- [GIVEN RECORDS]
-----

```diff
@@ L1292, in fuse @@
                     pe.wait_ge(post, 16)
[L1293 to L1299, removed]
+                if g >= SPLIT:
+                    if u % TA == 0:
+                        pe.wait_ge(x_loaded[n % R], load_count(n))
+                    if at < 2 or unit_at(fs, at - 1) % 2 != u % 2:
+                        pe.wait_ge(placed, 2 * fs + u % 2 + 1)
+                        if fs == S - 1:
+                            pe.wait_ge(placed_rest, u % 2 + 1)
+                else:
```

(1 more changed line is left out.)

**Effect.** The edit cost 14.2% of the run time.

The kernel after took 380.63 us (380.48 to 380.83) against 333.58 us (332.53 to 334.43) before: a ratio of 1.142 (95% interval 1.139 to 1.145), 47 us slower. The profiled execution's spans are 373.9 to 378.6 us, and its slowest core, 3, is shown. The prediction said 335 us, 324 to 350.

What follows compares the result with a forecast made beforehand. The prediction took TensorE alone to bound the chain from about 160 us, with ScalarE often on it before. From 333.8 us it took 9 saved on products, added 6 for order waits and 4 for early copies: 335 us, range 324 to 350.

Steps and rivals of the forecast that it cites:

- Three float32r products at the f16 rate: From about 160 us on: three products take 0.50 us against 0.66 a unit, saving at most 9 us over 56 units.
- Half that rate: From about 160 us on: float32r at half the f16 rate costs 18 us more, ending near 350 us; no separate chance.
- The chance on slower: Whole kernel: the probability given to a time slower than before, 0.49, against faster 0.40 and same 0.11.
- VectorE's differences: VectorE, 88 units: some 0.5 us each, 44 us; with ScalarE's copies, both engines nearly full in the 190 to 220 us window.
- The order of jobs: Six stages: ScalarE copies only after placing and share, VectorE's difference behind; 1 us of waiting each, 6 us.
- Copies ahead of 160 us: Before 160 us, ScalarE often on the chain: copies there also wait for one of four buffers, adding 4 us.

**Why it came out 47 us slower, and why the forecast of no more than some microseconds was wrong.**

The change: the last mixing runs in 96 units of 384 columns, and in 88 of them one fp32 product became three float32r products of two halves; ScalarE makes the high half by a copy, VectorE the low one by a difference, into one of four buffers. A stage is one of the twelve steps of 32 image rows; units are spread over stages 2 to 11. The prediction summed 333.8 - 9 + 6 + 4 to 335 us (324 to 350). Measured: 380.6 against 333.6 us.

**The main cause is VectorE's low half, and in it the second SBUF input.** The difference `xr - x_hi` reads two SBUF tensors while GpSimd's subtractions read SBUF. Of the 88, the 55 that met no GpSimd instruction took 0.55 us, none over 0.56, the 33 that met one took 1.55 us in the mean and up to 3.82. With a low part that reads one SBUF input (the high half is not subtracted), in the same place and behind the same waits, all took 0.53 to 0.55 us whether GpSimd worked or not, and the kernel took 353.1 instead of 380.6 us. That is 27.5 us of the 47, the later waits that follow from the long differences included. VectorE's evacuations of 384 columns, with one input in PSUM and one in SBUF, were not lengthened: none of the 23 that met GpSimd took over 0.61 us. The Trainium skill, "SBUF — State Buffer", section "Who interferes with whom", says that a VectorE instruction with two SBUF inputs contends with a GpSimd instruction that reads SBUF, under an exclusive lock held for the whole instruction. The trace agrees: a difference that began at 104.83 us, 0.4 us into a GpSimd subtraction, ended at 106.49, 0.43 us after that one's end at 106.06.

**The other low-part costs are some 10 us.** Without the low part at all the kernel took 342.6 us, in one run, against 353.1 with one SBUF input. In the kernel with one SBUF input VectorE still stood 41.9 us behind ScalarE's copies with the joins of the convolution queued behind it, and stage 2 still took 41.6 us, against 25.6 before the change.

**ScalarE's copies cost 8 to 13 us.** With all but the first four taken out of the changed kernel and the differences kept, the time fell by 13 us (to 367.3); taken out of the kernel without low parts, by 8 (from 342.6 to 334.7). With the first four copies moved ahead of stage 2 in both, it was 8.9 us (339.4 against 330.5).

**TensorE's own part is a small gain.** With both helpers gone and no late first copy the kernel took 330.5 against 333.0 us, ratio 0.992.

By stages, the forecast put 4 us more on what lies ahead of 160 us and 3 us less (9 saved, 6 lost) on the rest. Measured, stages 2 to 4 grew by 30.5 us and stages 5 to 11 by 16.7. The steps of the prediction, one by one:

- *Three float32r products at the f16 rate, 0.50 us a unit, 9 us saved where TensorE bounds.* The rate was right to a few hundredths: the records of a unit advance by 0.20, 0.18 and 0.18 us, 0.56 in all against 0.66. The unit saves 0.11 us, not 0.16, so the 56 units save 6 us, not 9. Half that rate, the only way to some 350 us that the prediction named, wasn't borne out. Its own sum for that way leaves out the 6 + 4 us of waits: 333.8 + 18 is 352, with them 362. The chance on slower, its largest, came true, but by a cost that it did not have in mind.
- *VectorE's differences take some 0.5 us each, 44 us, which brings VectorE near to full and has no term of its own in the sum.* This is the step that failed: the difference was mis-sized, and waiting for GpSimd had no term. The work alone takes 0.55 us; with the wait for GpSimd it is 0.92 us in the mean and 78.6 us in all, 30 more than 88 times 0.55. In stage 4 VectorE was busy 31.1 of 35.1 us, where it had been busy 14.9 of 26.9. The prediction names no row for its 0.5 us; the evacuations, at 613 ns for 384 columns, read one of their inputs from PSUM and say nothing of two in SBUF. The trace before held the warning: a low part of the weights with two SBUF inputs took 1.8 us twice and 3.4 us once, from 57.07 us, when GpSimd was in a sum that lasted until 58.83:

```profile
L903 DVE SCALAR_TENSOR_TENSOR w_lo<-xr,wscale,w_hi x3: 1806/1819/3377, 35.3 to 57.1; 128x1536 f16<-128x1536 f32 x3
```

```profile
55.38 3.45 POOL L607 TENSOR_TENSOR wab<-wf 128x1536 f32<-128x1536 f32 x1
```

-----

Your task is to copy every line of the entries that contains the string "saved".

- [RESULT]
What follows compares the result with a forecast made beforehand. The prediction took TensorE alone to bound the chain from about 160 us, with ScalarE often on it before. From 333.8 us it took 9 saved on products, added 6 for order waits and 4 for early copies: 335 us, range 324 to 350.
By stages, the forecast put 4 us more on what lies ahead of 160 us and 3 us less (9 saved, 6 lost) on the rest. Measured, stages 2 to 4 grew by 30.5 us and stages 5 to 11 by 16.7. The steps of the prediction, one by one:
- *Three float32r products at the f16 rate, 0.50 us a unit, 9 us saved where TensorE bounds.* The rate was right to a few hundredths: the records of a unit advance by 0.20, 0.18 and 0.18 us, 0.56 in all against 0.66. The unit saves 0.11 us, not 0.16, so the 56 units save 6 us, not 9. Half that rate, the only way to some 350 us that the prediction named, wasn't borne out. Its own sum for that way leaves out the 6 + 4 us of waits: 333.8 + 18 is 352, with them 362. The chance on slower, its largest, came true, but by a cost that it did not have in mind.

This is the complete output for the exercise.